Такси приезжает через три минуты. Погружаюсь на задний диван и сражаюсь с приступами тошноты до тех пор, пока не доезжаю до работы. Необходимо собраться, чтобы подчиненные и Ника, в том числе, не видели в каком состоянии находится царь. Миную Алену, при виде меня встрепенувшуюся из-за стойки ресепшена, и запираюсь в кабинете. На сегодня это мое бомбоубежище. Включаю ноутбук и, сморщившись от очередного болезненного спазма в висках, открываю намеченный список дел. В десять должна состоятся планерка, но ее решаю перенести на завтра, чтобы не подрывать свой авторитет помятой физиономией. Борюсь с соблазном заглянуть в камеры, чтобы проверить как выглядит Бэмби, так же стойко, как сражался с подкатывающей тошнотой в такси, но если в случае со вторым я вышел победителем, то с камерами проигрываю. Надавливаю пальцем на пластиковое тело мыши и, развернув окно с изображением кабинетов, выбираю крайнее правое, которое за последние две недели часто открывал, чтобы оценить реакцию Бэмби на мои грязные смс. Несколько секунд глазею на статичное изображение пустующего стула, после чего набираю Алене.
— Да, Максим, — звучит с придыханием.
— Ника где?
— Мммм…Ивлеева? Она звонила в восемь с просьбой передать тебе заявление на увольнение. Я перенаправила тебе…
Я сбрасываю вызов, не успев ее дослушать. Похмелье утраивает свою собачью хватку на моих мозгах: я сжимаю ладонями пульсирующие виски, пытаясь унять нарастающий гул крови. Режущая боль, притупленная двухдневным запоем возвращается вновь, растекаясь по артериям и ударяя в голову. Какого черта? Блядь, ааа… какого черта?
Известие о том, что Ника больше не появится на работе без преуменьшения повергает меня в шок. Даже если она меня ненавидит, а я на нее зол, не отменяет того факта, что я хочу, чтобы она была поблизости. Я привык, что она где-то рядом. Мне важно знать, что с ней все в порядке.
Прошу Алену сделать мне кофе и несколько секунд смотрю в потухший экран ноутбука, пытаясь взять себя в руки. Моя жизнь превратилась в полный пиздец, и за это я начинаю злиться на Бэмби. Пусть я и налажал со всей этой херью про отсутствие отношений, но это она была той, кто обманывал. За то время что я был с Никой, я даже в сторону ни разу не посмотрел — для меня просто никого не существовало. Это она бегала за моей спиной к хорьку, прикрываясь Брэдом Питтом и стиркой, лживый голубоглазый олень. А грудина взрывается сейчас у меня.
К черту все.
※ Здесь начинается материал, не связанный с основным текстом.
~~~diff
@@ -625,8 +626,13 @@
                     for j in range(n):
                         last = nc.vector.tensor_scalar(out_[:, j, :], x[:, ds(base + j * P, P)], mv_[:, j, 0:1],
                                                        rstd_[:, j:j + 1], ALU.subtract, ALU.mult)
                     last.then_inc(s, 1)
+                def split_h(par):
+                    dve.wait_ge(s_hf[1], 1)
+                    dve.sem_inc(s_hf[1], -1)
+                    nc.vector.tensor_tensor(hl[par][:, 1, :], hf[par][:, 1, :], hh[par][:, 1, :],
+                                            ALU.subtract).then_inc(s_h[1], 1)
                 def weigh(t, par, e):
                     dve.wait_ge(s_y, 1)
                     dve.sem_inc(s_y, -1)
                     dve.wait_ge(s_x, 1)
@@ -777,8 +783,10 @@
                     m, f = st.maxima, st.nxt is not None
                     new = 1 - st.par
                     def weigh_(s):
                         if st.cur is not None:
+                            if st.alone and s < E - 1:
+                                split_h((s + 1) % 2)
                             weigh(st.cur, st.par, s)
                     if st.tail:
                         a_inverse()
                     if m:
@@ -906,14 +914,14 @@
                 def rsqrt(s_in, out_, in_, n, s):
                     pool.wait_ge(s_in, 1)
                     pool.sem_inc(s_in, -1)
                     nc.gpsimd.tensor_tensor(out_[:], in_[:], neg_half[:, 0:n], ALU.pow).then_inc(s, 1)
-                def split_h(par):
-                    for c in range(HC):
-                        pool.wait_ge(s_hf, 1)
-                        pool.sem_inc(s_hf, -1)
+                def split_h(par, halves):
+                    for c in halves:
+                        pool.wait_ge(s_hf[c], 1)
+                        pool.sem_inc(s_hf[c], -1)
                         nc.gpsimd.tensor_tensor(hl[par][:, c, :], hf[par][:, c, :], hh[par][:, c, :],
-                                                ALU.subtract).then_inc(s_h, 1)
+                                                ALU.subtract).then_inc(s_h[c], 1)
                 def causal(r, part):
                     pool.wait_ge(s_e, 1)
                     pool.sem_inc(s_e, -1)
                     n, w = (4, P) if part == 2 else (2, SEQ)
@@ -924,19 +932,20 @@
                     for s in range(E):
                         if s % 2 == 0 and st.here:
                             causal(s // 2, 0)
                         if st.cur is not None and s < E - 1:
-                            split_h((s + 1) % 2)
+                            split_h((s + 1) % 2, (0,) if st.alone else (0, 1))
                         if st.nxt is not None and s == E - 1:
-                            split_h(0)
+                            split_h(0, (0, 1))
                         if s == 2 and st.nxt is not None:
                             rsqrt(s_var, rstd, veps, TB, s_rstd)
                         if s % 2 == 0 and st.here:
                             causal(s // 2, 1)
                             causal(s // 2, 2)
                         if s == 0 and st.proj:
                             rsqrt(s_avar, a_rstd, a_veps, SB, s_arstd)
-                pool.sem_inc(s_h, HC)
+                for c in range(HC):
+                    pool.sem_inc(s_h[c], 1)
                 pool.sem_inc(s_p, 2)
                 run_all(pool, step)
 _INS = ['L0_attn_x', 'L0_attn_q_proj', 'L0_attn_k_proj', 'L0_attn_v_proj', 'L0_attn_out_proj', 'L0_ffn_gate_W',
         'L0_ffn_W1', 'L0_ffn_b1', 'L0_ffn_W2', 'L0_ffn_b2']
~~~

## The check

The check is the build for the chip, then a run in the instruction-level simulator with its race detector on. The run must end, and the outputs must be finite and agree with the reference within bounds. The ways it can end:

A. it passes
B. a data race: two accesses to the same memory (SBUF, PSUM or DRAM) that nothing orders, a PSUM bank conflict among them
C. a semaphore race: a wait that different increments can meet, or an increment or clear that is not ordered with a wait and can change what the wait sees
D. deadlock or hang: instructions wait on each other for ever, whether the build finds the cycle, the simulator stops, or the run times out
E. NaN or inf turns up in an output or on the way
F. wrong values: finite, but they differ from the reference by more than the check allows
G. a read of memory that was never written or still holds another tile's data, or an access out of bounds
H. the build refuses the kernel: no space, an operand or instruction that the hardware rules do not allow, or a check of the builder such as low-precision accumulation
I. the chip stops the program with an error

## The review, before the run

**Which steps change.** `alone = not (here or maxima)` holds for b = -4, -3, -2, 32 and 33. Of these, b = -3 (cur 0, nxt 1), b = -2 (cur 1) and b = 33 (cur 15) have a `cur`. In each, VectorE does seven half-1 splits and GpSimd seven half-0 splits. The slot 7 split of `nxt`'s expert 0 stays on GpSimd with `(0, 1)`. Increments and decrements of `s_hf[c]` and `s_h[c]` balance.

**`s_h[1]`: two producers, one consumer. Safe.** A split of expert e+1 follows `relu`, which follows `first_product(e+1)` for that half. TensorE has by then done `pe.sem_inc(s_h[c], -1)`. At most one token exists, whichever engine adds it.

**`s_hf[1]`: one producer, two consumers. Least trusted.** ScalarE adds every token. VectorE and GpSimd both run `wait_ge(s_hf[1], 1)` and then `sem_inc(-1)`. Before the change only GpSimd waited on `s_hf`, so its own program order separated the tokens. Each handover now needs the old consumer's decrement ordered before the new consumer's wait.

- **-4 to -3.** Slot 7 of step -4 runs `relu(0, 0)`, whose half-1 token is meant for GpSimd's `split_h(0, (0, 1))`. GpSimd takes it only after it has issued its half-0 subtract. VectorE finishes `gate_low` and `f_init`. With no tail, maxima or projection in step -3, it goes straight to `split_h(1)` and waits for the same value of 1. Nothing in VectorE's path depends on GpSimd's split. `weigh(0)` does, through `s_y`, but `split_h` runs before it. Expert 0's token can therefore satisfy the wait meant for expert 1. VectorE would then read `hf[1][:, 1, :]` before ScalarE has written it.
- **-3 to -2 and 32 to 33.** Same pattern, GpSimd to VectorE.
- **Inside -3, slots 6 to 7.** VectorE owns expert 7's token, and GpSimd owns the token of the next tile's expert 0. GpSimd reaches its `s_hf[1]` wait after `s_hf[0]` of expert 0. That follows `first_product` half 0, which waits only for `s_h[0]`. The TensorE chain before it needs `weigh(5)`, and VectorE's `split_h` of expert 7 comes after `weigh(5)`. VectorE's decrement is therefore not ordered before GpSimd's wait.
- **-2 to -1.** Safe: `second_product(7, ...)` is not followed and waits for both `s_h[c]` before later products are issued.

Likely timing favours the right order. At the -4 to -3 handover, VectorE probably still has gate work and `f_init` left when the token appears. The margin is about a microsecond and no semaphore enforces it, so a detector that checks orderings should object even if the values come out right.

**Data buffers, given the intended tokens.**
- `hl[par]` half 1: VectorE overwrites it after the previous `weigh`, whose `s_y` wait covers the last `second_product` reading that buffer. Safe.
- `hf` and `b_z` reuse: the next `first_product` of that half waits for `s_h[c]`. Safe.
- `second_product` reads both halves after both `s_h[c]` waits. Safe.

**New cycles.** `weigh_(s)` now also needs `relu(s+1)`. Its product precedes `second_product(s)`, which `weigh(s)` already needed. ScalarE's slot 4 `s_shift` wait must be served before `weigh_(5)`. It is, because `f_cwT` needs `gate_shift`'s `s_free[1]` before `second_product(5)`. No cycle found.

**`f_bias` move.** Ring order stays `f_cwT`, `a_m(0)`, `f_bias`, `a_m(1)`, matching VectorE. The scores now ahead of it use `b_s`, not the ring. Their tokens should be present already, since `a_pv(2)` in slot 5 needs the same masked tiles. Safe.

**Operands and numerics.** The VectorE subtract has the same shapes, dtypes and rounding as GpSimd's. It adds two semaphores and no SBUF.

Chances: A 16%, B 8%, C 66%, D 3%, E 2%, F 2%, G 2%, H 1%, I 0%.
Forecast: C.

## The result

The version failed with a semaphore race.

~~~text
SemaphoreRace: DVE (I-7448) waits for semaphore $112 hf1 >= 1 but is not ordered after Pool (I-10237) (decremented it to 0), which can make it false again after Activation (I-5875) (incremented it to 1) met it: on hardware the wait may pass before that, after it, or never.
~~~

Подпишу я ее заявление, раз она так хочет.
На работе я высиживаю до глубокого вечера, после чего еду забирать Камаро. Я никогда не чувствовал одиночества: в нашей большой семье это попросту невозможно, да и приятелей у меня в Нью-Йорке много, но именно сейчас, кажется, впервые распробовал его вкус. Оказывается, одиночество — это не тогда, когда тебе некому позвонить. Одиночество — это когда ты не можешь позвонить тому, кому хочешь. Даже сейчас, когда я еду по сумеречному Садовому, представляю, что рядом сидит Бэмби. Трясет темной копной, задорно морщит веснушчатый нос с серебристым колечком, объясняя, по какой причине ее раздражает Соколиный глаз и почему она недолюбливает Человека-Муравья. Хочется написать ей сообщение, но не стану. Потому что как бы херово мне не было, у меня есть яйца.